Atrakcyjność i potencjał rozwoju tego sektora docenił Przemysław Chabowski. Jeden z najbardziej znanych menedżerów polskiego przemysłu spożywczego, po wielu latach pracy w przemyśle mięsnym (Morliny) postanowił przejść do biznesu pieczarkarskiego.

Przejął zarządzanie dwoma polsko-holenderskimi firmami z tej branży (Okechamp i Ole). Kolejnym krokiem ma być ich połączenie i utworzenie silnego przedsiębiorstwa, które zawojuje polski i europejski rynek.

“Udało mi się przekonać udziałowców łączących się spółek do planu stworzenia (na bazie powstającej grupy Okechamp) najbardziej dynamicznej i innowacyjnej firmy grzybowej w Europie” - mówi Przemysław Chabowski.

W nowym składzie znaleźć ma się również spółka Okechamp Sales z Holandii, zajmująca się logistyką i dystrybucją na rynkach zachodnich. Ma to ogromne znaczenie, gdyż ponad 90 proc. sprzedaży grupy trafia właśnie na Zachód.

“Najważniejszym celem jest obecnie połączenie obu firm i ograniczenie kosztów. Umożliwi to przygotowanie grupy do dalszego etapu rozwoju, obejmującego m.in. konsolidację branży w Polsce i Europie oraz rozwój własnego łańcucha logistycznego” - dodaje biznesmen.

Nie wyklucza również opcji, że na drugi etap ekspansji grupa poszuka kapitału na warszawskiej giełdzie. Debiut mógłby nastąpić najwcześniej za rok.

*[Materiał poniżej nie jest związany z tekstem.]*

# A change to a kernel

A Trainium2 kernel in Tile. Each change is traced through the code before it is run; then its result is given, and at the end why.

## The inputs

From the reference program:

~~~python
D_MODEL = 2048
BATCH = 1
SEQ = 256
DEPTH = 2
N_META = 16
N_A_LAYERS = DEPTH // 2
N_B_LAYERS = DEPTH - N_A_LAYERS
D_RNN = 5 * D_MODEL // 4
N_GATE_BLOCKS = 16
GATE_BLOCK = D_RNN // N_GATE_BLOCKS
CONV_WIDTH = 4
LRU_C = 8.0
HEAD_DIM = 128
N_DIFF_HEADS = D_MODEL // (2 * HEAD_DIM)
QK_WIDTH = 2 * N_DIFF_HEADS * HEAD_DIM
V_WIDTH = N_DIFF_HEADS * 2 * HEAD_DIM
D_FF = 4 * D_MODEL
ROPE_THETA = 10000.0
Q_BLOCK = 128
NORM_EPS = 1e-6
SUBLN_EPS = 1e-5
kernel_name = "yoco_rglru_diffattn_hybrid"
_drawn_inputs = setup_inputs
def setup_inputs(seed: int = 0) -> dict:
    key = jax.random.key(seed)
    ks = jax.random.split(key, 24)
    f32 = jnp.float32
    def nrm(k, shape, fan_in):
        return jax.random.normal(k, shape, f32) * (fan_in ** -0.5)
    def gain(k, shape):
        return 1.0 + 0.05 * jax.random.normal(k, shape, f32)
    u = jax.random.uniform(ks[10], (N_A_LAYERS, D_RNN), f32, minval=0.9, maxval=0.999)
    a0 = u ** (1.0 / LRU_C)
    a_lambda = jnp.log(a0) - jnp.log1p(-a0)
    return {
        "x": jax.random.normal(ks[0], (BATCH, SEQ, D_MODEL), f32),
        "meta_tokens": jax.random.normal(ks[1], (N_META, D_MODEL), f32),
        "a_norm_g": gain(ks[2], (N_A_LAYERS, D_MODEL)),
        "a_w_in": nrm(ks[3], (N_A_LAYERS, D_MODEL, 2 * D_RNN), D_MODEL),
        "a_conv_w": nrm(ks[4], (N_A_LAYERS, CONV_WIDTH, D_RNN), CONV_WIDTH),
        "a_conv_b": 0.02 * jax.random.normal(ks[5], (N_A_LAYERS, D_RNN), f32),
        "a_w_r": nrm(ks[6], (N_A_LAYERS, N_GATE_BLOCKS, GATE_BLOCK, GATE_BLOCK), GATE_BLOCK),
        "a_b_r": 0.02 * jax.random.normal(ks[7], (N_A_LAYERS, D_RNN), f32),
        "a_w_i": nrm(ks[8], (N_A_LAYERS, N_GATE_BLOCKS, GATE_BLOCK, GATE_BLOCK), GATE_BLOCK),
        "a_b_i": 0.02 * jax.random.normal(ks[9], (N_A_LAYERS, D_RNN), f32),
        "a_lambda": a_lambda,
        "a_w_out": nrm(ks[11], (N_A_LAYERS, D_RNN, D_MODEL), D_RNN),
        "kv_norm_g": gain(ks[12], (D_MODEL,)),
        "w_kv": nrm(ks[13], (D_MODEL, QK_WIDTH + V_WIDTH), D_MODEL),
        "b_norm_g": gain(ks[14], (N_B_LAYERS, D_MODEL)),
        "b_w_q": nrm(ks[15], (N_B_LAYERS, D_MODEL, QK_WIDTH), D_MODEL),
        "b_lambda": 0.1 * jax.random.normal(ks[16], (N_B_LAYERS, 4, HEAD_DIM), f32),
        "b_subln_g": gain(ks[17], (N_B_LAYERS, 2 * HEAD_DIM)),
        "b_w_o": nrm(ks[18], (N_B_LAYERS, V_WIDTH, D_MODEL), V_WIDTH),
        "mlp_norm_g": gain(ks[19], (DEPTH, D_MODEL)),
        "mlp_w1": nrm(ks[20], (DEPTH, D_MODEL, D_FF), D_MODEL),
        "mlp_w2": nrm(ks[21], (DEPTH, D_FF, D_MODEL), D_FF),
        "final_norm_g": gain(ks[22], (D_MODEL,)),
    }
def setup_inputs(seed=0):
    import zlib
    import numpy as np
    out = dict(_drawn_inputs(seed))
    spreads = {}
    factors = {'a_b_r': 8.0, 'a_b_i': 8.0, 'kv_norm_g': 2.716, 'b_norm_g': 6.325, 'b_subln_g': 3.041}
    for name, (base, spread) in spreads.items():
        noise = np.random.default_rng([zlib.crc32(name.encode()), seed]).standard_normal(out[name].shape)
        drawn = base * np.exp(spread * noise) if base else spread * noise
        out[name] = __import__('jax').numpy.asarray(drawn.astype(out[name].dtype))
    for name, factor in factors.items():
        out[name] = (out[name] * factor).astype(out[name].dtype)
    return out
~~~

Przemysław Chabowski podchodzi bardzo poważnie do realizacji swych planów. Do pracy w grupie pozyskał wiele doświadczonych osób z Morlin. Inwestycje w obydwu spółkach grupy pochłoną tylko w tym roku blisko 30 mln zł.

“Obie firmy są rentowne. Ich skonsolidowana EBITDA jest dwucyfrowa, a przychody w tym roku sięgną około 130 mln zł, zależnie od kursu euro” - mówi Przemysław Chabowski.

Eksperci podkreślają, że Polska wyrasta na prawdziwą potęgę pieczarek. Już prawie co czwarta pieczarka na rynku europejskim pochodzi właśnie z naszego kraju.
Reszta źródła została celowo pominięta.